Two other horror classics also took a cue from Gein’s ghastly behaviors. Alfred Hitchcock’s 1960 masterpiece Psycho features a cross-dressing, mother-obsessed murderer. And Jonathan Demme’s 1991 Silence of the Lambs draws from similar themes.
Clearly, Ed Gein is one of the best horror movie inspirations in the genre.
‘A Nightmare on Elm Street’ is rooted in true events from the 1970s
Freddie Kruger doesn’t exactly lend himself to credibility as a true character. But the gruesome events chronicled in the 1984 horror classic A Nightmare on Elm Street are partially true. Per Vulture, director Wes Craven said he took inspiration from an article about a Cambodian family in the Los Angeles Times.

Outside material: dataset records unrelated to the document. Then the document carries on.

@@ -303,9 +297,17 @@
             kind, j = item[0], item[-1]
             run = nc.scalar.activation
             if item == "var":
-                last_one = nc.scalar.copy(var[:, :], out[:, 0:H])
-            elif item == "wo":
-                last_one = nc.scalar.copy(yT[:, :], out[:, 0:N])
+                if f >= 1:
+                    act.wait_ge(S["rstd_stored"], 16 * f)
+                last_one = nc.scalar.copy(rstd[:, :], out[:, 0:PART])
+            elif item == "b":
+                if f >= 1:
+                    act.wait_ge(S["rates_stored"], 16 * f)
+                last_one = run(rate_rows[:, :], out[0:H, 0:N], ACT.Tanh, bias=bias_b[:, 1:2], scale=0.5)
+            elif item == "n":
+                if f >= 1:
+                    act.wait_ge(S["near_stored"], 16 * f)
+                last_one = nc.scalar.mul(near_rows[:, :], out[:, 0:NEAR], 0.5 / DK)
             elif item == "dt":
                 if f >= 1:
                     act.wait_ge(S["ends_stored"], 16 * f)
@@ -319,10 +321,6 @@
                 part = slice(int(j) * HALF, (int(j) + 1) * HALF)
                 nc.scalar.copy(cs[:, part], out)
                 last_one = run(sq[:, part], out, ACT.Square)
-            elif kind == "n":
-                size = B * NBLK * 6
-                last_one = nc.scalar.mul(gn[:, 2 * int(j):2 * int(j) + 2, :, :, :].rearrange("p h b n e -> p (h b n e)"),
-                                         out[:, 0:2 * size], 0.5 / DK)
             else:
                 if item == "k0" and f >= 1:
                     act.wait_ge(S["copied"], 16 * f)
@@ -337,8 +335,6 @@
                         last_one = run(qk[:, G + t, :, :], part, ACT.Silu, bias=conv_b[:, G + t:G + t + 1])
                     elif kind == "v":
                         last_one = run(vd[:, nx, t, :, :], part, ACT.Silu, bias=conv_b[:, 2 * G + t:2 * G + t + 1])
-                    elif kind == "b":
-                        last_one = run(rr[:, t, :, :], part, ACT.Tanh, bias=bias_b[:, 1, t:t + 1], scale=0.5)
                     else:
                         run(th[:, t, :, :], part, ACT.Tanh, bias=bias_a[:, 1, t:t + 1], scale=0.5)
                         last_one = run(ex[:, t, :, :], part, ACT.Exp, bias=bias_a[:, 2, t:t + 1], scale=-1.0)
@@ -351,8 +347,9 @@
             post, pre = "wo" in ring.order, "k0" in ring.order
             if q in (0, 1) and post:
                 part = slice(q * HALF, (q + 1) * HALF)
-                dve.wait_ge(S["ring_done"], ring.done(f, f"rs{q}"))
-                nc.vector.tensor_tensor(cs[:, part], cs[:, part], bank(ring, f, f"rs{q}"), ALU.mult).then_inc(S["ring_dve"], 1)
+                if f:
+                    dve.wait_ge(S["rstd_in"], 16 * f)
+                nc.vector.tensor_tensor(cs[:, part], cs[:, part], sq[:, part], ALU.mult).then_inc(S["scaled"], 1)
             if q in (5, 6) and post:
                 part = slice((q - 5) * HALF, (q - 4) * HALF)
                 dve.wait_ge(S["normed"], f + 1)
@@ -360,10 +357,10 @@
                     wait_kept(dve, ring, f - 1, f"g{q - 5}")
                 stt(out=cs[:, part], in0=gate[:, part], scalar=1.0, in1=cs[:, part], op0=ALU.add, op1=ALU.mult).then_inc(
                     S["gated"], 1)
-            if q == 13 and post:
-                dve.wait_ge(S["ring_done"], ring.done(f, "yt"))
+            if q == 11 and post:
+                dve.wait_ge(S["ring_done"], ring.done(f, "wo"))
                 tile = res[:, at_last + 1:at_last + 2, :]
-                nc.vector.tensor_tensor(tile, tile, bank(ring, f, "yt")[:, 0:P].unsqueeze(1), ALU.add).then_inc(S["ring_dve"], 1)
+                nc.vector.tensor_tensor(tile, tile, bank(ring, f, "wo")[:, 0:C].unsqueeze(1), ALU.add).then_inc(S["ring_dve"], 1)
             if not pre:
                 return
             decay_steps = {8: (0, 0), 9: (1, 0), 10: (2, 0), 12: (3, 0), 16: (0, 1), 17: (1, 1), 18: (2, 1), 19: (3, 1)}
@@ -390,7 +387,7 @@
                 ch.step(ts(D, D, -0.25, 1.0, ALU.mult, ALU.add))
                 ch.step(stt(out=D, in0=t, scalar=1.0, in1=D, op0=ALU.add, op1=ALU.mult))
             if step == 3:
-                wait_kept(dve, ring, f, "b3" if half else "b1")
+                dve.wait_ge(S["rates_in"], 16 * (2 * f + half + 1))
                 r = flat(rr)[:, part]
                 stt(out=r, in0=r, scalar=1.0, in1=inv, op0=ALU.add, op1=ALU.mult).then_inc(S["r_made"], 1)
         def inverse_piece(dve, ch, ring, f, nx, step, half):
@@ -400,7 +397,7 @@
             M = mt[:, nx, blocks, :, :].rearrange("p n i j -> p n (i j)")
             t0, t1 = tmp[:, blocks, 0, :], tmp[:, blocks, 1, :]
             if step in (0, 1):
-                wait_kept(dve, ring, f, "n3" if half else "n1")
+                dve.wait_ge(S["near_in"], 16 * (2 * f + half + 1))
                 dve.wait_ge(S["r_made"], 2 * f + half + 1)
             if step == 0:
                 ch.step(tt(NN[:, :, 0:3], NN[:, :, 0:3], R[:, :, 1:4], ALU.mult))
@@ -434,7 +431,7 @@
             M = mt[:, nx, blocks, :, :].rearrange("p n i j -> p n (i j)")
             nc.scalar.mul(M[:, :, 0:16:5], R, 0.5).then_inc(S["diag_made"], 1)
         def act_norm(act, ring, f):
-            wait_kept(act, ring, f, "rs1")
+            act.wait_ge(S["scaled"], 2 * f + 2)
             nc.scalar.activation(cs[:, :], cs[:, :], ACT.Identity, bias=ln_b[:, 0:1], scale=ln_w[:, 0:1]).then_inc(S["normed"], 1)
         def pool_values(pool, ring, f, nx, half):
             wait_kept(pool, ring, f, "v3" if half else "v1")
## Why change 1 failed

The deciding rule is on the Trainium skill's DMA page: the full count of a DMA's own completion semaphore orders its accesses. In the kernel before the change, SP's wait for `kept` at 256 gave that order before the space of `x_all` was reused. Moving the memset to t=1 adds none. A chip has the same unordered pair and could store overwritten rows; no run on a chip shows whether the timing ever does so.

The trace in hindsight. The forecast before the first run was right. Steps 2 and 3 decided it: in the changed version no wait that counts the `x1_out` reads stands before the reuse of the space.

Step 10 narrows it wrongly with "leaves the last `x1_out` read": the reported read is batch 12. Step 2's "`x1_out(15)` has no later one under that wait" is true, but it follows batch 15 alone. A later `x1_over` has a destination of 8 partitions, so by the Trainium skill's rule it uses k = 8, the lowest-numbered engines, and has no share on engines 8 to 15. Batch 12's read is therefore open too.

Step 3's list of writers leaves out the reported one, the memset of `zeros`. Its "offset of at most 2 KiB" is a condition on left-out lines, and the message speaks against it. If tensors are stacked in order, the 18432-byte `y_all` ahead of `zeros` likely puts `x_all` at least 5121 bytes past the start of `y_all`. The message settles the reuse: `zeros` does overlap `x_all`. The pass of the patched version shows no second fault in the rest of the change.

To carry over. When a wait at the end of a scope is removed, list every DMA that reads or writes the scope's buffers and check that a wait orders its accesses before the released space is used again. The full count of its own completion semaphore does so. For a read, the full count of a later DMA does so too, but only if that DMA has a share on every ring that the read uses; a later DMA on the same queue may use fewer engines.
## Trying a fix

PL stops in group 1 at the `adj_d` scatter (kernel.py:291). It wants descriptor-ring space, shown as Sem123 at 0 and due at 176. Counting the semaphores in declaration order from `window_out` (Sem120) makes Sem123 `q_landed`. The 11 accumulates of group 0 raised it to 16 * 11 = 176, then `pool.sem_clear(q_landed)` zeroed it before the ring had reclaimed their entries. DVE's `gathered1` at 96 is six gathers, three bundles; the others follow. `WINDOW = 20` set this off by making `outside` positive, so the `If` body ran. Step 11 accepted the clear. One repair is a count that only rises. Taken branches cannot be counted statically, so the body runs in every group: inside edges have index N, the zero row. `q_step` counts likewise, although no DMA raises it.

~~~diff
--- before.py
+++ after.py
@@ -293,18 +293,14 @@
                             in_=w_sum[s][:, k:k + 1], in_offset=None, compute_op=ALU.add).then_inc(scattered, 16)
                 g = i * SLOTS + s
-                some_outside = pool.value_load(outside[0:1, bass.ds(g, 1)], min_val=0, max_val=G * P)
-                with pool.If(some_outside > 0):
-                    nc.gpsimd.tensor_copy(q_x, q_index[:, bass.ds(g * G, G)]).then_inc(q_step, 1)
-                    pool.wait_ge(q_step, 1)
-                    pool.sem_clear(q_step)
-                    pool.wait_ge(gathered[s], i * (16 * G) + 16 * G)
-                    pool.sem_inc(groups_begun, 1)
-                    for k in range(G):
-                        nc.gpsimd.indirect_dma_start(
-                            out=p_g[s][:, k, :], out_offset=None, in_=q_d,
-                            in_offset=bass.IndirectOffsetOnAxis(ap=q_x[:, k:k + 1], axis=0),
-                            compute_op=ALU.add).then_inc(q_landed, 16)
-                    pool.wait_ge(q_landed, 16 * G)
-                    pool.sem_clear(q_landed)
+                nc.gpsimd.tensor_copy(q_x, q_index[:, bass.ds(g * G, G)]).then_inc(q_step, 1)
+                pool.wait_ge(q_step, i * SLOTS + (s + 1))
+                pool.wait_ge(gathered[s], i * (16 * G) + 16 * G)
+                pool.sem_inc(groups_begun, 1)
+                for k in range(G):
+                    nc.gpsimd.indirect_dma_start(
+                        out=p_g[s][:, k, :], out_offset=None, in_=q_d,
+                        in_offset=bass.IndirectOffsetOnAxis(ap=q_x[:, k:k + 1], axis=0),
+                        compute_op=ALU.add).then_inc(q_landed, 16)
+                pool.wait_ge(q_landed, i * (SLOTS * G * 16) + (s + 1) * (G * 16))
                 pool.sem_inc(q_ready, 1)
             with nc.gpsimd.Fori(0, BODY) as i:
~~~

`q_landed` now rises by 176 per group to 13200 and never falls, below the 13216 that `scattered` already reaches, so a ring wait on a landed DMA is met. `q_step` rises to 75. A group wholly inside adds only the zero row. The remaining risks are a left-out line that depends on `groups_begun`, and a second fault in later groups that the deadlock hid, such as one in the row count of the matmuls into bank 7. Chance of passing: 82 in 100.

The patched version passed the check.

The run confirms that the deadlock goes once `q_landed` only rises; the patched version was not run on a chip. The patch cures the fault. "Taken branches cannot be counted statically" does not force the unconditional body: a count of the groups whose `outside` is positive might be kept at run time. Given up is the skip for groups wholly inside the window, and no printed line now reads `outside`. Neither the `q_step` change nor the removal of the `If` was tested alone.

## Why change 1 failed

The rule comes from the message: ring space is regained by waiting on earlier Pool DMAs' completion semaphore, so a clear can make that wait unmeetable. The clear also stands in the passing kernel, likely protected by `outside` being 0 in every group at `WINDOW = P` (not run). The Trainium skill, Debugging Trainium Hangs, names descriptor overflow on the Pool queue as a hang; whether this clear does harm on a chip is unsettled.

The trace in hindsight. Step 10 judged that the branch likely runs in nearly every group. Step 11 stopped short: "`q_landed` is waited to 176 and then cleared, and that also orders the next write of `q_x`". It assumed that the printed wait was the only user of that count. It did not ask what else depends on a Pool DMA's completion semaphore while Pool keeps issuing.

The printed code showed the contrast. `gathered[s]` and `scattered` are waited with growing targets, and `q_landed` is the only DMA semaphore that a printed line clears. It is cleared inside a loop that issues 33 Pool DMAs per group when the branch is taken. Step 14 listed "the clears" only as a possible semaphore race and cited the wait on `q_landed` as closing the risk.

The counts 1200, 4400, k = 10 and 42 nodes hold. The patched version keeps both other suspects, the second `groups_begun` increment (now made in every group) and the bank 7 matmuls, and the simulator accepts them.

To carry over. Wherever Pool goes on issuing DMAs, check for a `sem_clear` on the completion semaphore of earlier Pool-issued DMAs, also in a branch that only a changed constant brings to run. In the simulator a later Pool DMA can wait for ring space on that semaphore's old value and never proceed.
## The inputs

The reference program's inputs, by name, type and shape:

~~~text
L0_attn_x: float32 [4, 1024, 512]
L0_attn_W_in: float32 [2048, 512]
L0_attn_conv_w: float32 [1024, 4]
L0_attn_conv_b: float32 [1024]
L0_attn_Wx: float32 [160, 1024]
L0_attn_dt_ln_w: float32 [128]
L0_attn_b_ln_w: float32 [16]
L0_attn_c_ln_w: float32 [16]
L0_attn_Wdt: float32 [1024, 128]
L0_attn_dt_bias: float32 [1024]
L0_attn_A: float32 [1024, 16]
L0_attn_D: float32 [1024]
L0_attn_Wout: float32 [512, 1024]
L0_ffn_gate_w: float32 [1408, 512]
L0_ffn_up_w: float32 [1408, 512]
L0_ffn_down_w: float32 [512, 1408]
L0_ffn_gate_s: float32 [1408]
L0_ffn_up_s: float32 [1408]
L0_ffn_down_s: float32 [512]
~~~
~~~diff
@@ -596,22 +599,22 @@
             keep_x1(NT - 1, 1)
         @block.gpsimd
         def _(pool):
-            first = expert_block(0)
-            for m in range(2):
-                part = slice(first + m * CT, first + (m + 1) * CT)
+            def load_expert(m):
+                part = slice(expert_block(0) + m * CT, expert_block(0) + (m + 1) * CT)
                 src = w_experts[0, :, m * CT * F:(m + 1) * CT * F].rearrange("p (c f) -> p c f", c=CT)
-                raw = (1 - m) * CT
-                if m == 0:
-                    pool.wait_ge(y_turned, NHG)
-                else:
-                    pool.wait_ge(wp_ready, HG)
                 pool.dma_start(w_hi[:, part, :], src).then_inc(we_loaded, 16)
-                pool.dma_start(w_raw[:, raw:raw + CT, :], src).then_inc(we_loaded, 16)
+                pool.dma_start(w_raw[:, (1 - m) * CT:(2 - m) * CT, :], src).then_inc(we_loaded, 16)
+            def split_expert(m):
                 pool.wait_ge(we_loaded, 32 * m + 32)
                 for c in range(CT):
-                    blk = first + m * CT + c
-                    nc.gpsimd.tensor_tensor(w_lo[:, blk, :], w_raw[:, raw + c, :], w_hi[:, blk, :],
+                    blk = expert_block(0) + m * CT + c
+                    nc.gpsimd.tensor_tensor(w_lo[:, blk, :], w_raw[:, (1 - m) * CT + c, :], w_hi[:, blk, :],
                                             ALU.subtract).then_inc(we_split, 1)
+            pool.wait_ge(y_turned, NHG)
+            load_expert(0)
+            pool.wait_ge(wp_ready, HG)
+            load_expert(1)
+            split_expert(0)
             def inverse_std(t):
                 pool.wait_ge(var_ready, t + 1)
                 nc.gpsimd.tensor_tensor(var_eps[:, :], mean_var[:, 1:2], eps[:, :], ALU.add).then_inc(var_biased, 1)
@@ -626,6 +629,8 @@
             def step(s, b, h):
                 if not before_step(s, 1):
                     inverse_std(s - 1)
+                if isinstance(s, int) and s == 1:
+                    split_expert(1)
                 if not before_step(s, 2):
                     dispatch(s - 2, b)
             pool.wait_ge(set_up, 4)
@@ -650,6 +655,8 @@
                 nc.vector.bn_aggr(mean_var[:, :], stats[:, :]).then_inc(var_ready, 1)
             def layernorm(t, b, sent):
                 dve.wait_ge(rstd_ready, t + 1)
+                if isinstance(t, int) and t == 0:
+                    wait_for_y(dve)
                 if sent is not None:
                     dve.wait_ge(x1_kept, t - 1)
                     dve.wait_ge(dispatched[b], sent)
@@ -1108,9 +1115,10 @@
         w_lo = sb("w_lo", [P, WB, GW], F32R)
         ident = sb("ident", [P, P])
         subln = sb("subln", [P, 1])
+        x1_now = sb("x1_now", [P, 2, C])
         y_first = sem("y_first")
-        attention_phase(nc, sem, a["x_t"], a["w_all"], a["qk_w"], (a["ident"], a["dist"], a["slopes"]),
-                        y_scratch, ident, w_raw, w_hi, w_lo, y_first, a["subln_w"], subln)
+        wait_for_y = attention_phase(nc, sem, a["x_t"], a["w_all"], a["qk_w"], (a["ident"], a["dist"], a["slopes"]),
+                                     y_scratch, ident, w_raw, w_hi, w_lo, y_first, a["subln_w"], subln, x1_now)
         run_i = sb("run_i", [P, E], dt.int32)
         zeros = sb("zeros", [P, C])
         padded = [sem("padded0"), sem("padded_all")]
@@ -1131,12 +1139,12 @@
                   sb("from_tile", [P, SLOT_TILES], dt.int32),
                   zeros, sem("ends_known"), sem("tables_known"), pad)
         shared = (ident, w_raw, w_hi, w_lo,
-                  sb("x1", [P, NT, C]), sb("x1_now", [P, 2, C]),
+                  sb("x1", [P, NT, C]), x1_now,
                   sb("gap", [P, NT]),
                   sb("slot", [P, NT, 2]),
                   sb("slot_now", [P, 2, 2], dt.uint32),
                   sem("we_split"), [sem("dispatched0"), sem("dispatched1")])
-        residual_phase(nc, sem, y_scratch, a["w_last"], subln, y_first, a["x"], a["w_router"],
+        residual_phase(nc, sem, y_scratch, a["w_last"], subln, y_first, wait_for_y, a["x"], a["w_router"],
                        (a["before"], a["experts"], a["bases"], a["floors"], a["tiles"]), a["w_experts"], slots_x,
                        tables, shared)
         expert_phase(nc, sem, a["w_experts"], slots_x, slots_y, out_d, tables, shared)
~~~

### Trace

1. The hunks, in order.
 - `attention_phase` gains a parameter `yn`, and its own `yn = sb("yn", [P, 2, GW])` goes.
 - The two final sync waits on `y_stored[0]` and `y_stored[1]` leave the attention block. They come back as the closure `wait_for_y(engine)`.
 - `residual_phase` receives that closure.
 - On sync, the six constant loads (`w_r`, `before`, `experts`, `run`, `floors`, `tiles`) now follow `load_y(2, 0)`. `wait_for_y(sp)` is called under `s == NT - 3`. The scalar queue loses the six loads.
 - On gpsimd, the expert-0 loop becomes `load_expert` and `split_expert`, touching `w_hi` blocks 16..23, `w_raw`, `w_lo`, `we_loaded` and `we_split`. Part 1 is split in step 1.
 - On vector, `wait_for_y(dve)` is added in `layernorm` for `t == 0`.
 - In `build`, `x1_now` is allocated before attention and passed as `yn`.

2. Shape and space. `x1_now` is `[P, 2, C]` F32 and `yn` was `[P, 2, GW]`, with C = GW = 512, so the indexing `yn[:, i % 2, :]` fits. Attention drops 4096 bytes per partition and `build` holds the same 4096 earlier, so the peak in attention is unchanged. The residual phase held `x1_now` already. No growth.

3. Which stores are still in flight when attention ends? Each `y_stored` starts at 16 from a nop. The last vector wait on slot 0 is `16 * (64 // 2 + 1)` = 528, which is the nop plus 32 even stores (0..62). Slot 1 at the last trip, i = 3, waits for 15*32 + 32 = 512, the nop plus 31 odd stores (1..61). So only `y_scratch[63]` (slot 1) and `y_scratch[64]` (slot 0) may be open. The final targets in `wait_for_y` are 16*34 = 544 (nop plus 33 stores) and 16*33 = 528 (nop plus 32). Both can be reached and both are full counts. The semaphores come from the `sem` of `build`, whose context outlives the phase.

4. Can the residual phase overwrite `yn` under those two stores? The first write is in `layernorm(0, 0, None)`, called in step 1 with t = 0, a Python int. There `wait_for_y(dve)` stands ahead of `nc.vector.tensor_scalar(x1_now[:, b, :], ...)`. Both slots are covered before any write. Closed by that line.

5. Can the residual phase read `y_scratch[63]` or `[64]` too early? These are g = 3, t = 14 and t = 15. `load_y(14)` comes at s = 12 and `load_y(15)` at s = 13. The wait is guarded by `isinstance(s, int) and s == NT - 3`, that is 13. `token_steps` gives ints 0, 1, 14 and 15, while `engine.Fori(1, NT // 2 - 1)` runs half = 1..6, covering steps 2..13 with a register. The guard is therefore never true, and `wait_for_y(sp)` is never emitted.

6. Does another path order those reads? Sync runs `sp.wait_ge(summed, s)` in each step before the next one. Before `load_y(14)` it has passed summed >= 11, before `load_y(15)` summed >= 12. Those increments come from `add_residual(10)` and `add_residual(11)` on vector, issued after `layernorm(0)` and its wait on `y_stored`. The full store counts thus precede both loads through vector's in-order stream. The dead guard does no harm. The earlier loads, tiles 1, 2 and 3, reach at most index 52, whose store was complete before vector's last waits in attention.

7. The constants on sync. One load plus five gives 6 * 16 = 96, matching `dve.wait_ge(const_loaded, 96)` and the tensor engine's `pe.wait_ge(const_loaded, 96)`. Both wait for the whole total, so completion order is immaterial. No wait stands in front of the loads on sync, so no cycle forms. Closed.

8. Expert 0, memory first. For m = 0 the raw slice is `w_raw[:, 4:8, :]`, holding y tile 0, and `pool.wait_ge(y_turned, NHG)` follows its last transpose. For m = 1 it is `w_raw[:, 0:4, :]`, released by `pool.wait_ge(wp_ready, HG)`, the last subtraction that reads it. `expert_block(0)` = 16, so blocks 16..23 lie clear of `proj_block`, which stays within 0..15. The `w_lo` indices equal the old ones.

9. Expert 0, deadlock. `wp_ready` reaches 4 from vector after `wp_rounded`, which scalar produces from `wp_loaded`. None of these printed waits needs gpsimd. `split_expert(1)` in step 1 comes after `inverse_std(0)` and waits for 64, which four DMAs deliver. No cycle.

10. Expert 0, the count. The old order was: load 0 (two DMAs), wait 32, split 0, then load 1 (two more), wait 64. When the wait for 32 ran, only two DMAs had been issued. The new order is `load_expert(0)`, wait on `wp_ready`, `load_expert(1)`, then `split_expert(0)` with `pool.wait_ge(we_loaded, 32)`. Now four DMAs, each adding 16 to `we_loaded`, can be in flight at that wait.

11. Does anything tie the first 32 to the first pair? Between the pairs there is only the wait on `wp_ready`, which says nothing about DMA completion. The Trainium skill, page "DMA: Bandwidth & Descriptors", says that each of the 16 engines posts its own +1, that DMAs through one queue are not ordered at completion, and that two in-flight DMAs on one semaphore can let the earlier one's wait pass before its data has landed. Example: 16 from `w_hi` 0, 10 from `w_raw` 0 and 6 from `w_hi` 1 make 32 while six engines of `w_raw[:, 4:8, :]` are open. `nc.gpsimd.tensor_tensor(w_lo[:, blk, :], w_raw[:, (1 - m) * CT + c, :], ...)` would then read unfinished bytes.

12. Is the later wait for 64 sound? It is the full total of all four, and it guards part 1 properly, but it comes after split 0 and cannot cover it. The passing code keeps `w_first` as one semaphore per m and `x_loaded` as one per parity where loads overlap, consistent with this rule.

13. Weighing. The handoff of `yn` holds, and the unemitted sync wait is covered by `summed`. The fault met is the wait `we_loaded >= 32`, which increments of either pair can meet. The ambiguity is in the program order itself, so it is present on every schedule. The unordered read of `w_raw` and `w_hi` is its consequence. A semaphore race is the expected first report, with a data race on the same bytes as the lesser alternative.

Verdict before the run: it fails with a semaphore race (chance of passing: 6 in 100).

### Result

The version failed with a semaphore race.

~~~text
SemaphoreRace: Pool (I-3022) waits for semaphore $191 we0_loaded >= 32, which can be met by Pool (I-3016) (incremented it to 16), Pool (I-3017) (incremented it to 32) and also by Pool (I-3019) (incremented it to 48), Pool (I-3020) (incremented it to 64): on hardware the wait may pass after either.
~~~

The family survived the Killing Fields in Cambodia. Once they made it to the US, their young son had horrible nightmares, then subsequently died in his sleep.
“He told his parents he was afraid that if he slept, the thing chasing him would get him, so he tried to stay awake for days at a time,” Craven said. “When he finally fell asleep, his parents thought this crisis was over. Then they heard screams in the middle of the night. By the time they got to him, he was dead. He died in the middle of a nightmare. Here was a youngster having a vision of a horror that everyone older was denying. That became the central line of Nightmare on Elm Street.”
So, the best horror movies we’ve listed will surely satisfy the craving for those who have an appreciation generated by the additional thrill of knowing a horror story has some truth. Just make sure to leave the light on when you go to sleep.